シャッとカーテンを滑らせて開け放つと、丁度水平線から太陽が昇りきったタイミングだった。見慣れた光景なのだが、それでも得も知れぬ解放感というものを感じざるを得ない。
今日は土曜日。明日も続いて学校は休日だ。ゲームをするのも良いが、勉強は元より、ISの鍛錬に時間を割くのも良いかもしれない。
『ん…ふぁ……おはよ…一夏。』
備え付けの机上にある充電器でバッテリーを回復させていたプローブから、自身が好意を寄せる少女の声が聞こえる。丁度彼女も目が覚めたようで、どこか間延びした話し方だ。
「おう、おはよう木綿季。」
窓から振り返り、プローブの方へ向き直る。
その時だった。
妙に感じていた頭の重さが確信、そしてその理由が眼に入った。
振り返った勢いによる遠心力でふわりと舞ったのが、艶やかな黒髪。見下ろせば、はらりと勢いを失って肩に掛かったそれは、『やや膨らんだ胸元』辺りまでのセミロングだ。
おかしい。
髪の毛は基本的に短めでカットもしているし、昨晩も確かにいつもと変わらぬ長さであったはず。
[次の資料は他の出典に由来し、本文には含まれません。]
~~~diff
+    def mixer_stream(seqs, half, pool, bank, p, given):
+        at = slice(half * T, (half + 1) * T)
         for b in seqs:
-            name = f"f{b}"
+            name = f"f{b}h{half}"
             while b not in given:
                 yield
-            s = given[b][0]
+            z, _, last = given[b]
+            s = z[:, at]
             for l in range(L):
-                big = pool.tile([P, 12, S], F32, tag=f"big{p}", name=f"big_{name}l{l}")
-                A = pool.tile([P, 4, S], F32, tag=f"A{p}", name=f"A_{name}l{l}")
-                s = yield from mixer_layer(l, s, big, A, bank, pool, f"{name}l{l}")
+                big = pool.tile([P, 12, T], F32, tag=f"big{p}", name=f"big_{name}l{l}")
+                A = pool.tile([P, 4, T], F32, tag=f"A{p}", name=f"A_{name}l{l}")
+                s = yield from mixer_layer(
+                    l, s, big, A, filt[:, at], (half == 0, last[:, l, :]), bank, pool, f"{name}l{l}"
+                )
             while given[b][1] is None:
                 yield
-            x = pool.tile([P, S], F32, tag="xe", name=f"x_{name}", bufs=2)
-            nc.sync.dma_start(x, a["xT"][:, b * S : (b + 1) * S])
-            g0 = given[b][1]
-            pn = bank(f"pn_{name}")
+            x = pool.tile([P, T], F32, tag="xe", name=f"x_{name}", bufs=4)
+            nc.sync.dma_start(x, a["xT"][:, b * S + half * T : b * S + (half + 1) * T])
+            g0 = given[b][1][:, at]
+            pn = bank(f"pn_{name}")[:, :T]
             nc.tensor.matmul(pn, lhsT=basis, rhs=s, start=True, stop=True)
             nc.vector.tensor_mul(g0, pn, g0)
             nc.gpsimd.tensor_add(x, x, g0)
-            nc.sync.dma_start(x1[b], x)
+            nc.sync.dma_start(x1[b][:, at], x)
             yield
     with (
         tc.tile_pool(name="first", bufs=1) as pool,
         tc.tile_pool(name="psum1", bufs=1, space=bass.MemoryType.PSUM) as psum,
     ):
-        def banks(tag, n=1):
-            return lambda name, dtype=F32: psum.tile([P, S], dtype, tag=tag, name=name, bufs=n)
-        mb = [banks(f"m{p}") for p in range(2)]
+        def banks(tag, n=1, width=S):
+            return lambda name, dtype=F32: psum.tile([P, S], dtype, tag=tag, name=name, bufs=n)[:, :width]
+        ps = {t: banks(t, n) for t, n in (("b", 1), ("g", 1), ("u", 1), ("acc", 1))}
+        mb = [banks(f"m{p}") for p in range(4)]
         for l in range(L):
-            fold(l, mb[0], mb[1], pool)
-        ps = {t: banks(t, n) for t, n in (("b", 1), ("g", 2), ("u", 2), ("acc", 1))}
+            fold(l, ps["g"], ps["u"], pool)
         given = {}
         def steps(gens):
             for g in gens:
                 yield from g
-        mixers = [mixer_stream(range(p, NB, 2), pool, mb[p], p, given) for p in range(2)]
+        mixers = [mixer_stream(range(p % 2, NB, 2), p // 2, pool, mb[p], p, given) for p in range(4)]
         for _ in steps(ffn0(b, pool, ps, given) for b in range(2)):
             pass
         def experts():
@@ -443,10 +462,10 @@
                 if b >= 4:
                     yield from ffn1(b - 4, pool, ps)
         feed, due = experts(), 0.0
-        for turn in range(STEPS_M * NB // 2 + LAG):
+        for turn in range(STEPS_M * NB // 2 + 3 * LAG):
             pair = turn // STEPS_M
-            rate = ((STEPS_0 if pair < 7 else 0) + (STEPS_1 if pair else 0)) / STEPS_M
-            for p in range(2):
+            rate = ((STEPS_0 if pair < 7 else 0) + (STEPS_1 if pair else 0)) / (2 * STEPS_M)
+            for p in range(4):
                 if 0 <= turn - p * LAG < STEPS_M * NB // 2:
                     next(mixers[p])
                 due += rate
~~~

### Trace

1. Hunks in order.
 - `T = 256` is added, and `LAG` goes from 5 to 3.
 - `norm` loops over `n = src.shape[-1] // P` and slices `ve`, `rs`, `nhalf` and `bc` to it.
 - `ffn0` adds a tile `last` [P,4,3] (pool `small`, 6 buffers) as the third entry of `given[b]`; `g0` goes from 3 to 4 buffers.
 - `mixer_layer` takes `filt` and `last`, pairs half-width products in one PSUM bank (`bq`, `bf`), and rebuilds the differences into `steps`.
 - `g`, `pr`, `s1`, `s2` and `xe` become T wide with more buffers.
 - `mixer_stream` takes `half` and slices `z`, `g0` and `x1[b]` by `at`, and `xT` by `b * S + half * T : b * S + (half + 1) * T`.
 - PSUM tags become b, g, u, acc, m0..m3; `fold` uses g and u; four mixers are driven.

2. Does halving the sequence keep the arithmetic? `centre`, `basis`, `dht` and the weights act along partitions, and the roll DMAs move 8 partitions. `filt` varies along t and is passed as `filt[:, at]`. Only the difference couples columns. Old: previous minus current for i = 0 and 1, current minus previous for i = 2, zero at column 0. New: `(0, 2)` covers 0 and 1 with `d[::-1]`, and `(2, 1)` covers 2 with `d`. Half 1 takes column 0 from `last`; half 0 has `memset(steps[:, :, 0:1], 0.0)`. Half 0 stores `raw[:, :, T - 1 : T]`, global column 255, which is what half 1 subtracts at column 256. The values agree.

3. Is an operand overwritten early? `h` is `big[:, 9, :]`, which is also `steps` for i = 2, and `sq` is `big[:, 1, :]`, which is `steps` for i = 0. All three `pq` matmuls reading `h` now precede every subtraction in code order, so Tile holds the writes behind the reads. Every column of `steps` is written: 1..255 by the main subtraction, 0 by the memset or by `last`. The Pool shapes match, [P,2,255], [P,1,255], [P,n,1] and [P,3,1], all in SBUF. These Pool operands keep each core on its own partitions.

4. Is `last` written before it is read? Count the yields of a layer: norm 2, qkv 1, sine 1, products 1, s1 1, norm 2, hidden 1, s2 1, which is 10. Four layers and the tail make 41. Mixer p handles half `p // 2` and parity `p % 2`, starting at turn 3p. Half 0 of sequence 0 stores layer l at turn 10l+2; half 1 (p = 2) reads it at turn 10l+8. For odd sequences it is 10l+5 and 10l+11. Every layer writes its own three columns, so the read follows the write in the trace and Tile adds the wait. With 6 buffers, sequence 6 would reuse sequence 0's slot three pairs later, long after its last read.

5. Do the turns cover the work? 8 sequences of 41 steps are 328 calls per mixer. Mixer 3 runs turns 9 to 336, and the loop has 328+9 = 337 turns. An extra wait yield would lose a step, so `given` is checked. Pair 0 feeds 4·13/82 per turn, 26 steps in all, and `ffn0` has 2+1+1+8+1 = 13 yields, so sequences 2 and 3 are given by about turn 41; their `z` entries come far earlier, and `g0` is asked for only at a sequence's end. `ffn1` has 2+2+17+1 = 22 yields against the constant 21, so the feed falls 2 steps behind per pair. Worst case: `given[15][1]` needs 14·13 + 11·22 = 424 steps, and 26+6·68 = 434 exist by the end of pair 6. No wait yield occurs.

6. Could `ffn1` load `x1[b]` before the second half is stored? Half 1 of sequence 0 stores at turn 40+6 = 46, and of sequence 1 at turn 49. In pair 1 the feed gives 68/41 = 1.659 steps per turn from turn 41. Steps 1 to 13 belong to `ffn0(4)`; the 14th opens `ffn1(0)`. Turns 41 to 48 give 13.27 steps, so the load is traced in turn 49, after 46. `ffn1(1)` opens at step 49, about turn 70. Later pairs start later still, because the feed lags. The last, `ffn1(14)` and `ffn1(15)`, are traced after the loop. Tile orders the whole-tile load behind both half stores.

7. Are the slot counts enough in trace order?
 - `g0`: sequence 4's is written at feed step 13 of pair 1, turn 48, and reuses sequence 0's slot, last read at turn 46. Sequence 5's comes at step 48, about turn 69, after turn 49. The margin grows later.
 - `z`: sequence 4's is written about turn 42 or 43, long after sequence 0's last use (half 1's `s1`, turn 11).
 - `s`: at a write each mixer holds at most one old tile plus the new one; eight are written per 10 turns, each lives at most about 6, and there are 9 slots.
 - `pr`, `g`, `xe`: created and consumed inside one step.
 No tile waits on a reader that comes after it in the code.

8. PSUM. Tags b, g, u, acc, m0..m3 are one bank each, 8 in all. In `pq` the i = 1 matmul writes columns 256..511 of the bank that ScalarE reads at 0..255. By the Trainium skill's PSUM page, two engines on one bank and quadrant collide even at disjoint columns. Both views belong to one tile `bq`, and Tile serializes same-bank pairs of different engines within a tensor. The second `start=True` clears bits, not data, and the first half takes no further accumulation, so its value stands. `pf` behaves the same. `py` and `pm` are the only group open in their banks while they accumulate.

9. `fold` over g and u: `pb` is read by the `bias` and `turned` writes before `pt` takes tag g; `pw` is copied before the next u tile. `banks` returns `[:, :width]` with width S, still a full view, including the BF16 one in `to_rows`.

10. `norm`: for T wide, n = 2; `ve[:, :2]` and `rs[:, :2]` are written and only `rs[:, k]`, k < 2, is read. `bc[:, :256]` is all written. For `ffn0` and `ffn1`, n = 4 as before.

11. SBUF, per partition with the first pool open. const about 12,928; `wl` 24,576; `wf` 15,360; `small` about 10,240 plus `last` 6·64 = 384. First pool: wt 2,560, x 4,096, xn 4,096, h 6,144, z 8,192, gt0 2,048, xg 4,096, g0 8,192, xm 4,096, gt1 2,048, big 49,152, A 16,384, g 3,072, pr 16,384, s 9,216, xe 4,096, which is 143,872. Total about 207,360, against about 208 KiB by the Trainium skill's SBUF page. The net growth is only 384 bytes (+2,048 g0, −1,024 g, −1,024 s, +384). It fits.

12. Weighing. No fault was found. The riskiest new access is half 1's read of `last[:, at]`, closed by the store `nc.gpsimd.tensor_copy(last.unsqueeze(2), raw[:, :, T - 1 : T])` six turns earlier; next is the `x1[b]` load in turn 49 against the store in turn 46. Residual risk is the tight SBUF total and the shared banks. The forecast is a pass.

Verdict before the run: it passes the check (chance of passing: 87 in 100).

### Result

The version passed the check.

にもかかわらず、何がどうしてこうなったのか?一晩でここまで伸びるとか、日本人形じゃあるまいに…。
そして先程眼に入った、看過できないもの。
『え…っと……キミは…誰?』
そんな木綿季の疑問。
「何…言ってるんだ?俺は一夏…だ…ぞ?」
そう歯切れが悪くなってしまったのは、自身の中でも認めたくない事実に、今直面しているからに他ならなかった。
そう…。
再び胸元を見やる。
…そこからは怒濤の早さで洗面所に駆け込んだ。旧SAOのステータスによる速さもかくやといわんばかりに。
そして…
洗面所の鏡に映る自身の姿に、一夏は…ポツリと呟いた。
「キミは…誰だ?」
それは現実逃避にも思えるかも知れない。だがそうでもしなければ混乱と錯乱によってどうにかなってしまいそうだと思ったから。
…何せ
目の前の鏡に映るのは、男である織斑一夏ではなく、セミロングの黒髪、そして本来の自身の身長より幾分低い体付きの…端から見ても美少女が立っていたから。
…どうしてこうなったのか。
昨日まで健全な男子であったことには変わりない。
にも関わらず、一夜にして、所謂『性転換』的な減少が起きていたことは紛れもない事実。
何がどうしてこうなるのか?
様々なパターンを想定した結果として、一人の人物に辿り着く。
『もすもす邪神モッコス。やあやあ、いっ君!どうだい?束さんお手製の『オンナニナール』、略して『オ〇ニー』は?』
「その壊滅的なネーミングセンスはどうかと思いますよ束さん。」
とりあえず通信をしてみたところ、何も聞いていないのに開口一番自白してくれた。
やっぱりウサギの仕業だった。
『夜中にこっそり、そしてプスッとね?まぁ安全性はバッチリの新薬の実験にモルモ…もとい、被検体にいっ君は選ばれた訳なのだよ。』
「言い直した意味がわかりません。…と言うか、安全面において、身体はともかく、精神的にはかなりキましたけど。」
『そこはほら、アレだよ。いっ君の『鋼の魂』。これに尽きるのさ。漢の夢じゃない?性転換って。』
「人によりけりだと思いますけどね。」
『それで…束さん。その…一夏は元に戻るんですか?』
怖ず怖ずとプローブから木綿季の消え入りそうな声が漏れる。流石に好きな男の子が、自身と同じ女の子になってしまっては、混乱するのが普通だろう。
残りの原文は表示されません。